Similarly, the SPLC report only lists one group in the “male supremacy” category. This is despite the movement, which includes so-called Men’s Rights Activists and “incels” (those who call themselves “involuntarily celibates”), having a massive influence — including playing a pivotal role in the alt-right. The Institute for Research on Male Supremacism’sAlex DiBranco is the executive director. He says that her institute will include many of those on the SPLC lists as part of a category called male supremacy. This could include Proud Boys chapters and radical traditionalist Catholics as well as anti-abortion or anti-LGBTQ organizations.

DiBranco also emphasized that, more generally, those who watch the far right acknowledge “that we need new ways to recognize and track alternative forms of supremacist movement-building and disseminating ideologies online.”

These digital changes bring new challenges and new opportunities.

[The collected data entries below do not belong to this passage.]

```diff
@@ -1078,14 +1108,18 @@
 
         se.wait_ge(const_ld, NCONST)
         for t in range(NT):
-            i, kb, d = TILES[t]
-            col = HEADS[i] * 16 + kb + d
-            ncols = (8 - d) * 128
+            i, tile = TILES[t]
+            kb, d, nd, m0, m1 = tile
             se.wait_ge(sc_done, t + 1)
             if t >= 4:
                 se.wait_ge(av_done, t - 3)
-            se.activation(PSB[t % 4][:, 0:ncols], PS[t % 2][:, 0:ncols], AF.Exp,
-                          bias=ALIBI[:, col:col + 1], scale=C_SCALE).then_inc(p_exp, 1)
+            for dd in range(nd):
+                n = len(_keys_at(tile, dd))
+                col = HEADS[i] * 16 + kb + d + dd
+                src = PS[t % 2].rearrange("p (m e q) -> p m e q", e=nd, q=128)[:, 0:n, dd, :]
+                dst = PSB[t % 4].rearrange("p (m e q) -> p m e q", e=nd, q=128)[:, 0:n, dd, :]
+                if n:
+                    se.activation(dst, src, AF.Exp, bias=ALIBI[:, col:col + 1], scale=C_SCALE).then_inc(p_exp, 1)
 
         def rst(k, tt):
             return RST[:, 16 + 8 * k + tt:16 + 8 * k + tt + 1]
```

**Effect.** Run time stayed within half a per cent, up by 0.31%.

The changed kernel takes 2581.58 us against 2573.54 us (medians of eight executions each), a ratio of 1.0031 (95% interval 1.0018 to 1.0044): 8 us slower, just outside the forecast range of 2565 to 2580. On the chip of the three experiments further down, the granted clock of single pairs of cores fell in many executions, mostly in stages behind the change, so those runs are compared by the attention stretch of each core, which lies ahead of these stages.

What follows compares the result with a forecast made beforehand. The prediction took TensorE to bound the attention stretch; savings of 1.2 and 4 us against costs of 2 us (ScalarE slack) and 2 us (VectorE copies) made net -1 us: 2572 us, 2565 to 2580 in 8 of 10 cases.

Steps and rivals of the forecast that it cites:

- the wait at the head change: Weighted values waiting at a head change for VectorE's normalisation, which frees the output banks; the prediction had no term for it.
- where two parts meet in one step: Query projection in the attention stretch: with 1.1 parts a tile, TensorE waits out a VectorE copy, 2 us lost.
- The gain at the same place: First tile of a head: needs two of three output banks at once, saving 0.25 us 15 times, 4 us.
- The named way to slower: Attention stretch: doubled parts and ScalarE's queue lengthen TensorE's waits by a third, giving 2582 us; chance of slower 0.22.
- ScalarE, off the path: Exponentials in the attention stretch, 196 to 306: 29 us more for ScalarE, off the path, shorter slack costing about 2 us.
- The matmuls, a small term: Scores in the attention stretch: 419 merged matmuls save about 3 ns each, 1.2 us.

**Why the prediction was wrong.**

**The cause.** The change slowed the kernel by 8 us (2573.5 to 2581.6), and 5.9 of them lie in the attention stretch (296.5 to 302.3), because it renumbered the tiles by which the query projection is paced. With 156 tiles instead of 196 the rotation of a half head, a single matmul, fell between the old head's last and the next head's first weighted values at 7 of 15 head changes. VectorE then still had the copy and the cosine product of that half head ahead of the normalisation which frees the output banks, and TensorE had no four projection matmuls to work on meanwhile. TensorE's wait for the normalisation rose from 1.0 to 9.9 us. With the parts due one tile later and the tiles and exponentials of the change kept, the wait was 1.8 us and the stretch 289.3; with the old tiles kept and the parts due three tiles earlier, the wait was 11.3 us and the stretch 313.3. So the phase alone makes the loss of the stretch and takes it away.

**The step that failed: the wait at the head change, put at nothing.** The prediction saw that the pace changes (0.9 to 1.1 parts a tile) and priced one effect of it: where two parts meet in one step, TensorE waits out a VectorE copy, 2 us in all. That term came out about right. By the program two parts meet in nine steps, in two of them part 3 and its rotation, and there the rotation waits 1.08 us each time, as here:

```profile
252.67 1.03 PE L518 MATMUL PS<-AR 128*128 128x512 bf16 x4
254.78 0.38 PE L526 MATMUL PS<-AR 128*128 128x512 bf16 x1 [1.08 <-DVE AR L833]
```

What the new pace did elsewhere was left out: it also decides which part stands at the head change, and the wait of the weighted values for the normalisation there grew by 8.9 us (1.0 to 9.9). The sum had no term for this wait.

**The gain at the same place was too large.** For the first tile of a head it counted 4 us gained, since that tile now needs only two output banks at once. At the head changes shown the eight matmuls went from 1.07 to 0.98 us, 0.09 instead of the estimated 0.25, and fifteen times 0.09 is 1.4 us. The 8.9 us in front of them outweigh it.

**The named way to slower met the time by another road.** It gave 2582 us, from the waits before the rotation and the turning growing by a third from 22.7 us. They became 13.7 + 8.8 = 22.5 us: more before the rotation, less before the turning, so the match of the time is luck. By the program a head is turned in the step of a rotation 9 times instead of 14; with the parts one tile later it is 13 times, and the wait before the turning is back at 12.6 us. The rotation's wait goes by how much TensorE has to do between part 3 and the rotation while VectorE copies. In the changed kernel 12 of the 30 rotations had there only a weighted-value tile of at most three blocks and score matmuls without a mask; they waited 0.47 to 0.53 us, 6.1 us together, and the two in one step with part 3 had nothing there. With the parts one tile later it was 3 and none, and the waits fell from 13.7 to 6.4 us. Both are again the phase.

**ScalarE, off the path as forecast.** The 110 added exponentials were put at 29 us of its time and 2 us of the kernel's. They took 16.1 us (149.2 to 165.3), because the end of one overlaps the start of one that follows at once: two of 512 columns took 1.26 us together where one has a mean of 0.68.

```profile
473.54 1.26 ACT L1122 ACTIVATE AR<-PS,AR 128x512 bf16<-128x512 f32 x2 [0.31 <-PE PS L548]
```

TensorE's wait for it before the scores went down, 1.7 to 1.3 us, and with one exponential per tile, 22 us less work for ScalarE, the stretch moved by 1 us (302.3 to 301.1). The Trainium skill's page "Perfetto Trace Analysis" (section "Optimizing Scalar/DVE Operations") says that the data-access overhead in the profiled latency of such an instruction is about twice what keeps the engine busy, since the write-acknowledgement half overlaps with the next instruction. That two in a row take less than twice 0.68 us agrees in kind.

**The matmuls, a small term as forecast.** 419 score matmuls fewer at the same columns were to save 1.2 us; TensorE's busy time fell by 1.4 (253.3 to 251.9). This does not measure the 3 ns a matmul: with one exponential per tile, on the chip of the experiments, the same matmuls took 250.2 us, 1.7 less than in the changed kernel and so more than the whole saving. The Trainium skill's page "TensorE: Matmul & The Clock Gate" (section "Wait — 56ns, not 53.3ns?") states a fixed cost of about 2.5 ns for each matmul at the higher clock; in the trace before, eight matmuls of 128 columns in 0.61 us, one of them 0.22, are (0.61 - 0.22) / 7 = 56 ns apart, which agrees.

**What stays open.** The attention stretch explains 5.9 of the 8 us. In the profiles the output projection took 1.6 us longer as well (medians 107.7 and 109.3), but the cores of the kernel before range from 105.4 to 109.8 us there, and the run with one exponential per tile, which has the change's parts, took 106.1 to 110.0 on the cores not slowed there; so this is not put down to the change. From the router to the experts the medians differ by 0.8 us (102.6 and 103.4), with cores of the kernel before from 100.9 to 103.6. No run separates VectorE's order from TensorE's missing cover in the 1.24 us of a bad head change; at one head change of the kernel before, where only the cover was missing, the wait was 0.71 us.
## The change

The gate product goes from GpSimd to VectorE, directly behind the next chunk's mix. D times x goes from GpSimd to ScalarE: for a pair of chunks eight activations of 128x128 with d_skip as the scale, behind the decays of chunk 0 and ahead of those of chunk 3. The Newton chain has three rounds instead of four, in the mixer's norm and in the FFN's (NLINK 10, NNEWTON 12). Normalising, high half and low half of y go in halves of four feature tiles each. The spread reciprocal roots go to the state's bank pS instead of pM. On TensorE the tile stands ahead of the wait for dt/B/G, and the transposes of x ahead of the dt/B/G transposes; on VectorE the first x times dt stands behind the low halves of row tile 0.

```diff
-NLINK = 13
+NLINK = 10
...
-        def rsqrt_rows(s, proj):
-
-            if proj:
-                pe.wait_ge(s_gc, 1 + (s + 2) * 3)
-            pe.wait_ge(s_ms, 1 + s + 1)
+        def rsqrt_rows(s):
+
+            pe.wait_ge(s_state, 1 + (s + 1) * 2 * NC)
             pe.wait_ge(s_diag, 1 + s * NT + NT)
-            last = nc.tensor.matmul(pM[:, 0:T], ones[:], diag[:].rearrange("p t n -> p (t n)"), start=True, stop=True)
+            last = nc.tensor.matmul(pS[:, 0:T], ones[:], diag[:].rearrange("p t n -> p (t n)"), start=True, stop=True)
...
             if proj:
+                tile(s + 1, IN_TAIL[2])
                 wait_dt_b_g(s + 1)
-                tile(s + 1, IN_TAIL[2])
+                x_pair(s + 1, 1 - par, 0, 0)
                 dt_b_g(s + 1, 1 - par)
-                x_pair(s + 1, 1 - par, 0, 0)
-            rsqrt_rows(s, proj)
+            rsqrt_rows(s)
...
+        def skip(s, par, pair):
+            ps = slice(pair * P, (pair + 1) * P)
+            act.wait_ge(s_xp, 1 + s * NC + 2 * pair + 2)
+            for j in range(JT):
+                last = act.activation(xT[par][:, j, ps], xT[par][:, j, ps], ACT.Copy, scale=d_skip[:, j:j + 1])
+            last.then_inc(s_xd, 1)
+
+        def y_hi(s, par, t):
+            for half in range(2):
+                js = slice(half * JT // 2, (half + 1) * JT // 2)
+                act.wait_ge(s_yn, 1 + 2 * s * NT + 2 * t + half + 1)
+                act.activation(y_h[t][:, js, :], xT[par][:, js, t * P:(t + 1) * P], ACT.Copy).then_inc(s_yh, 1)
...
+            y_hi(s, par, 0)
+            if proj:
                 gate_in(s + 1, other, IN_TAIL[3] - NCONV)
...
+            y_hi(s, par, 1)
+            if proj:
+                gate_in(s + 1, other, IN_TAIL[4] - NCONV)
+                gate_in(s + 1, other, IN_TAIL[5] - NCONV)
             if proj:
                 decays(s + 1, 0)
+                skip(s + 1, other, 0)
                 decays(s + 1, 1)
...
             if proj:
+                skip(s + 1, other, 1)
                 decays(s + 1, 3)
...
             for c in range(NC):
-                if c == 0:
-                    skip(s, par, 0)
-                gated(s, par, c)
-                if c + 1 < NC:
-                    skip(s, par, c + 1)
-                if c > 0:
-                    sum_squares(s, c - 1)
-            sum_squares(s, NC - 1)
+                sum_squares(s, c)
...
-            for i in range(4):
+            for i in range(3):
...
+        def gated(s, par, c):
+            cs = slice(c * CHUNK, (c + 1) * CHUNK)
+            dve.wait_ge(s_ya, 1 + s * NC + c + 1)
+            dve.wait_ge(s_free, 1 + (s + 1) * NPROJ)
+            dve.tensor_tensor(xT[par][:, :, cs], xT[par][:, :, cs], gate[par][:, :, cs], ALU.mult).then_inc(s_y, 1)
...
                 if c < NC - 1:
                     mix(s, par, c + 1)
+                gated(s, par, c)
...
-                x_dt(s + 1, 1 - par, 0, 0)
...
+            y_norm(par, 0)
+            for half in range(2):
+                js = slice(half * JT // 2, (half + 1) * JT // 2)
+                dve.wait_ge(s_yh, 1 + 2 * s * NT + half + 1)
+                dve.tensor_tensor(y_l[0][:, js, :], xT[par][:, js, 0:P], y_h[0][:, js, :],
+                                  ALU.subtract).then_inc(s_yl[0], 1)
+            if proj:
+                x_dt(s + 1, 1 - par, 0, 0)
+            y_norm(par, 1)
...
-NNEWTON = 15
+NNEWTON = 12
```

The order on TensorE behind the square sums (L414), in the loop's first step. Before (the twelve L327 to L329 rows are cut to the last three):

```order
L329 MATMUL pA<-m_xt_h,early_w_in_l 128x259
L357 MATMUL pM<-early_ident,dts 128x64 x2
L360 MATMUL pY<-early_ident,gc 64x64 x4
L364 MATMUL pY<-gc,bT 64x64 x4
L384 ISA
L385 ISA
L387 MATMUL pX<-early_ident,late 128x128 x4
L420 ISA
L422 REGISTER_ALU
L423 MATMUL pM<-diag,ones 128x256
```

This report examines how independent platforms have monetized live-streaming, which has grown rapidly since YouTube removed many far-right figures. These alternative platforms include DLive and Rumble, Toro, SubscribeStar, and others that have different financial models, such as subscriptions or donations. These platforms can be interactive and viewers can comment or donate. In return viewers may get shout-outs by the personalities.

Although monitoring livestreams takes more time, it is possible to track their profits. However, what’s transparent isn’t always good news. According to the report Fuentes and another Groyper leader raised nearly $174,000 on the DLive platform between April 2020-2021.

As one generation and one set of far right organizing methods fade, new ones emerge. A collapse in the number of traditional organized groups does not necessarily mean a collapsed movement. These changes create new challenges both for the technology used to monitor and track these groups as well as the digitally-based strategies that are used to counter-organize against them. The far right has restructured its approach. Those opposed to it should, too.